Returning to the full model (using D1 - D18 with C omitted) using all 26 variables, select a "reasonable" a value (for example, .05, .10) and then run a regression using only those variables with p-values less than a. Test whether or not the omitted variables are statistically significant (turn in the output). Use this process to arrive at what you think is the best model given these variables -- that is, the model which you think best combines parsimony and explanatory power. Interpret the signs on the coefficients of the variables in your preferred model -- do they make sense?

Finally, investigate the relationship between NOTVOTE and the remaining independent variables other than D1 - D18. In particular, run a regression with NOTVOTE as the dependent variable and the 7 other variables as independent variables. (Be sure to use C here!) Interpret the signs of the coefficients -- do they make sense? (Turn in your output.)

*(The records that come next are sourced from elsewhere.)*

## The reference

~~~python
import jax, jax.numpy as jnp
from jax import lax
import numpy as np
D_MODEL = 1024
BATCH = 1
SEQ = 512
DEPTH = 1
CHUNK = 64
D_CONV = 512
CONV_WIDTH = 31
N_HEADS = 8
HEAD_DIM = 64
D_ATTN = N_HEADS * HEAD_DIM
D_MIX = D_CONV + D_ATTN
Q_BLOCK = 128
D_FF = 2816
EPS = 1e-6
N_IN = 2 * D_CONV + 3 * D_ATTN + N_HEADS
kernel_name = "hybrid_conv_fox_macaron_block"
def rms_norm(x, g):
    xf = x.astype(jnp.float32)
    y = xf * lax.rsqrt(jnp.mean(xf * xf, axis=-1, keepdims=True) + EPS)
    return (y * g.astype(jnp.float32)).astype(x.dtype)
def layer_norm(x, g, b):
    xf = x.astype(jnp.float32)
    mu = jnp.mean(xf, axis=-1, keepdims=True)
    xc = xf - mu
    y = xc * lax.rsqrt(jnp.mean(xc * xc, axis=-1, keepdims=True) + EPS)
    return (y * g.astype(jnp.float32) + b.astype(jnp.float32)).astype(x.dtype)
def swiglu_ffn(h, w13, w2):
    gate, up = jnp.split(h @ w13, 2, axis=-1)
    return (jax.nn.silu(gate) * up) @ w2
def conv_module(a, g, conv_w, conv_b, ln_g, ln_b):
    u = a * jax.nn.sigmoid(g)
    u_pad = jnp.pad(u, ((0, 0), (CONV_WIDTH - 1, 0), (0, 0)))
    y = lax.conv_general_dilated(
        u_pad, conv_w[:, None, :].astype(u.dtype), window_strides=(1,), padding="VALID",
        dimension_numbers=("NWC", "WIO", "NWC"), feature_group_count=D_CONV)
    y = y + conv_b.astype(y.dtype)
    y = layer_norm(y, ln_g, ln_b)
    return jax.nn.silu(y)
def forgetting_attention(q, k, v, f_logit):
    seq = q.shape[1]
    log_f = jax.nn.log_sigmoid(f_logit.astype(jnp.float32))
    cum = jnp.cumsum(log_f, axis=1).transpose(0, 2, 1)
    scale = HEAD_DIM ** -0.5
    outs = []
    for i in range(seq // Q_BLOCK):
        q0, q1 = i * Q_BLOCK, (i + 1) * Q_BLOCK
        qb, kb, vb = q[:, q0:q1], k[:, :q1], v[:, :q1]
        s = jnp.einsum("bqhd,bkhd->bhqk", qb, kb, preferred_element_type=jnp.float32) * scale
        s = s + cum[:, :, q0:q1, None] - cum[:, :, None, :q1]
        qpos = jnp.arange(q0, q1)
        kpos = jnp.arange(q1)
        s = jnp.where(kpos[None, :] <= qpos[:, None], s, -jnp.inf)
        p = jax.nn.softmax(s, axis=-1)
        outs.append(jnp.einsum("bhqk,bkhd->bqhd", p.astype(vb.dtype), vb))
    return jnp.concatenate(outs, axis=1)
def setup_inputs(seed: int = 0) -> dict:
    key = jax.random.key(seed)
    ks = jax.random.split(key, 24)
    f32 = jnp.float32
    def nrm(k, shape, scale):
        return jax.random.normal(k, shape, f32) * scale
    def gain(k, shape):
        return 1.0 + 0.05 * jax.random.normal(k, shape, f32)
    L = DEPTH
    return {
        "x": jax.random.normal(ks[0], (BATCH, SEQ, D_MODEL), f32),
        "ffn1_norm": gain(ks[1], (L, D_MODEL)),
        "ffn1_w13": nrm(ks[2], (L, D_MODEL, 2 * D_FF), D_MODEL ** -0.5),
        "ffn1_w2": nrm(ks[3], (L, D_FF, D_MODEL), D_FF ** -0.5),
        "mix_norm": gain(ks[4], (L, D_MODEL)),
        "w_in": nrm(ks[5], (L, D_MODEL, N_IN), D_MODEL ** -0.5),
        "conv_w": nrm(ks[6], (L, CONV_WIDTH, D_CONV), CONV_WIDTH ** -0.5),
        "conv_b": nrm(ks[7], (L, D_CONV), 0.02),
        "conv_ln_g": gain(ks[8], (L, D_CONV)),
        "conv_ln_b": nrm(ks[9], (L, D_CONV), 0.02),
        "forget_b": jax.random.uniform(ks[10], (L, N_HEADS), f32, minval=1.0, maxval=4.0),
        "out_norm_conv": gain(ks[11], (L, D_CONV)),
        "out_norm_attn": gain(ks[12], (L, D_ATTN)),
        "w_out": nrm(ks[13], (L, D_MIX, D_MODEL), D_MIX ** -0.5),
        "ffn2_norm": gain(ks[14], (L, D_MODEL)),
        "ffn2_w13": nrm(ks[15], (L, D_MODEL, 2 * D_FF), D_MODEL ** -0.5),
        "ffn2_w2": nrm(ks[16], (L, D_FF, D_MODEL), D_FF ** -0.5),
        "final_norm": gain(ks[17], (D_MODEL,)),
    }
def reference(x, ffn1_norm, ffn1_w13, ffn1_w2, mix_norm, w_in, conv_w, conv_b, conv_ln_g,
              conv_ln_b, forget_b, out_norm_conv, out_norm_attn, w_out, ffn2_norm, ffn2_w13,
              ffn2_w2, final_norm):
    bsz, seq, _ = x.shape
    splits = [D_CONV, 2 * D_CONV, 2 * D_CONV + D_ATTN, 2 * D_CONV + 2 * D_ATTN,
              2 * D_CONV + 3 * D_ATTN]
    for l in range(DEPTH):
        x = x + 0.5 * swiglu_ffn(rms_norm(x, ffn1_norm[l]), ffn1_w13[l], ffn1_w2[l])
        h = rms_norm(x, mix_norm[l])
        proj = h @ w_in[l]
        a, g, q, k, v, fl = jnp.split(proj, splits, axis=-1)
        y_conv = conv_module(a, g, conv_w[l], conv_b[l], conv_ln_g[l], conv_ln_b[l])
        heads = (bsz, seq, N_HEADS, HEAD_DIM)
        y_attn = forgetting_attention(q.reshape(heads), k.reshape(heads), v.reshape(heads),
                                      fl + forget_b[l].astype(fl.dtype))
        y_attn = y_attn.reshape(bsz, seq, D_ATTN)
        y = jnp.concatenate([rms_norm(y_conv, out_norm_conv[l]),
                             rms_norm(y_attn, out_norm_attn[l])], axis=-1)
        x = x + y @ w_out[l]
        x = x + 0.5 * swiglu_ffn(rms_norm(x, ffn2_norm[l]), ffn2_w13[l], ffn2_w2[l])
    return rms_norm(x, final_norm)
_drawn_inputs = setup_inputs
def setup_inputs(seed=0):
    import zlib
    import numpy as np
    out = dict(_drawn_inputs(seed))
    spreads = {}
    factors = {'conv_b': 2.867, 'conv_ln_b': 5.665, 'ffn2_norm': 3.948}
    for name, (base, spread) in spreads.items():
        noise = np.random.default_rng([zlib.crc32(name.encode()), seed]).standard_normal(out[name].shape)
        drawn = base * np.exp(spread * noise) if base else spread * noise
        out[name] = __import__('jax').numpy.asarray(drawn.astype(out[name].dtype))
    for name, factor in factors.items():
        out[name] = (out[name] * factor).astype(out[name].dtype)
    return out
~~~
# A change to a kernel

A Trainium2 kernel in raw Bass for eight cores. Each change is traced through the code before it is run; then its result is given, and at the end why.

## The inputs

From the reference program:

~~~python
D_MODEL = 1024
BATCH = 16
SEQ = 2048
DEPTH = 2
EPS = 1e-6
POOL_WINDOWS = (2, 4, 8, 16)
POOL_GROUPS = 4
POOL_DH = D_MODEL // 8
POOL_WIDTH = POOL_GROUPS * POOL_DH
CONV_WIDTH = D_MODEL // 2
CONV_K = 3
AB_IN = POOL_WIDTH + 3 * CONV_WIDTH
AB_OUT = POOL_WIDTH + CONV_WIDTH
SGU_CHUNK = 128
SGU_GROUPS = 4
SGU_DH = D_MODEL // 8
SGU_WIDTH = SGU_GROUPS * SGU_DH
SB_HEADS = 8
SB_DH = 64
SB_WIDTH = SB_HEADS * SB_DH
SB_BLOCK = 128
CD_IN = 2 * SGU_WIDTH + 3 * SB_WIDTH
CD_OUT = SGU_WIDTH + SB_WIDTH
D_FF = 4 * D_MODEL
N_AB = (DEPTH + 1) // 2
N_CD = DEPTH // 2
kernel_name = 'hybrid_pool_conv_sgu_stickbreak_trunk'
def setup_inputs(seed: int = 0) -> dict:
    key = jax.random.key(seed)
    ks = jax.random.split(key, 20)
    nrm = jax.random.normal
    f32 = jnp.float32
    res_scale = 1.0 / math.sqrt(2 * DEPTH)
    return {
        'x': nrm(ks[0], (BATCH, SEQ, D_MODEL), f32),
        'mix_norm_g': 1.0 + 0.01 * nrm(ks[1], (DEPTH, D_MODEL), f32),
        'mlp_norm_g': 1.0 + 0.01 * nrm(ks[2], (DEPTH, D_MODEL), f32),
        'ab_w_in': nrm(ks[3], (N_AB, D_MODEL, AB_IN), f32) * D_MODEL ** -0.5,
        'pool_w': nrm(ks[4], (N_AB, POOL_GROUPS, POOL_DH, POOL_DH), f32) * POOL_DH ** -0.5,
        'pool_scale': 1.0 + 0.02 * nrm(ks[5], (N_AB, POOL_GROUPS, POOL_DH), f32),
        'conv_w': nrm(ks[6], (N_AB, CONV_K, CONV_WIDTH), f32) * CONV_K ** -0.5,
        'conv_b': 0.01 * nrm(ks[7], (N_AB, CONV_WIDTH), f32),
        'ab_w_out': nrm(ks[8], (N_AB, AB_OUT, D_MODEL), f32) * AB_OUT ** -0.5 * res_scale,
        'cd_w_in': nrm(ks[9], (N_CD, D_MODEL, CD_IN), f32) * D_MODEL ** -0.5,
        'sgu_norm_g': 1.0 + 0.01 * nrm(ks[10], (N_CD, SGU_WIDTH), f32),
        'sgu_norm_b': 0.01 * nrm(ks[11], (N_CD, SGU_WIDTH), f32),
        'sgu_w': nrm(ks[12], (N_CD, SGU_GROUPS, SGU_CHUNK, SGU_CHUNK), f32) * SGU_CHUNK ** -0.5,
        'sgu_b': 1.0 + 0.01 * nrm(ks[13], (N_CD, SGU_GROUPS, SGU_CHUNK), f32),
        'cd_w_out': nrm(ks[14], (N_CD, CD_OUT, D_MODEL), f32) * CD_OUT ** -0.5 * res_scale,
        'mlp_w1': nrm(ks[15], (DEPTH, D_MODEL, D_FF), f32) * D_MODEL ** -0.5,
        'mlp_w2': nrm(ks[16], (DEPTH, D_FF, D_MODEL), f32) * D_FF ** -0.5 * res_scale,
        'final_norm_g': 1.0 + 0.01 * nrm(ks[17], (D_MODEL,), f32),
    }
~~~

Overall, what do you think this tells you about the nature of representation in the U.S.?

Description of Variables

Sample Size = 6288

Dependent Variable: Y = the absolute value of the ideological shift of a representative from Congress t-1 to Congress t.

Independent Variables:

       Fixed Effect Variables
D1 through D18 are indicator (dummy) variables for the Congress pairs 80-81, 81-82, ... , 97-98. If a representative was in the 80th and 81st House of Representatives, then D1=1; otherwise D1=0. The remaining indicators are similarly defined. These variables control for uniform effects that may increase the shift for all members.

       Exit Variables
APPOINT is an indicator (dummy) variable for appointment to higher office (e.g., the President's Cabinet, state supreme court judge, etc.). If the representative was appointed, then APPOINT=1, otherwise APPOINT=0.
DIED is an indicator (dummy) variable for death in office. If the representative died in office, then DIED=1, otherwise DIED=0.
HIRUN is an indicator (dummy) variable for a retirement in order to run for a higher office (e.g., Senate, state governor, president). If a representative ran for higher office, then HIRUN=1, otherwise HIRUN=0.
LOST is an indicator (dummy) variable for losing either a primary or general election. If the representative was defeated in his/her party primary or in the general election, LOST=1, otherwise LOST=0.
RETIRE is an indicator (dummy) variable for voluntary retirement. If the representative retired in Congress t then RETIRE=1, otherwise RETIRE=0.

       Other Variables
NOTVOTE is the sum of the fractions of roll calls on which the representative did not vote in Congresses t-1 and t. This variable is necessary to control for early exits. For example, if a representative dies in office, then she votes less. Because the accuracy of the ideological measure is based upon the number of votes cast by the representative, clearly dying early in the Congress will result in less precision in the estimation and therefore the representative may appear to shift. This variable is included to control for this type of effect.
REDIST is an indicator (dummy) variable for whether or not the representative's district was re-districted (that is, the geographic boundaries were changed) between Congress t-1 and Congress t. If the geographic boundaries are changed -- for example, a district that was entirely rural now has its boundaries changed to include a city -- then the representative's constituency changes. Hence, a representative may shift her ideological position in response to the change in constituency.
VOTESHR is the representative's share (as a fraction) of the two party vote in the election for Congress t-1. This variable is included to check whether or not a representative is altering her voting pattern in response to her election margin in the previous election. For example, perhaps if she won her previous election by a margin of only 52% to 48%, she may shift her voting patterns to try to increase her margin in the election in time t.

Note that Y, NOTVOTE, and VOTESHR are continuous variables while the remaining variables are indicator (dummy) variables.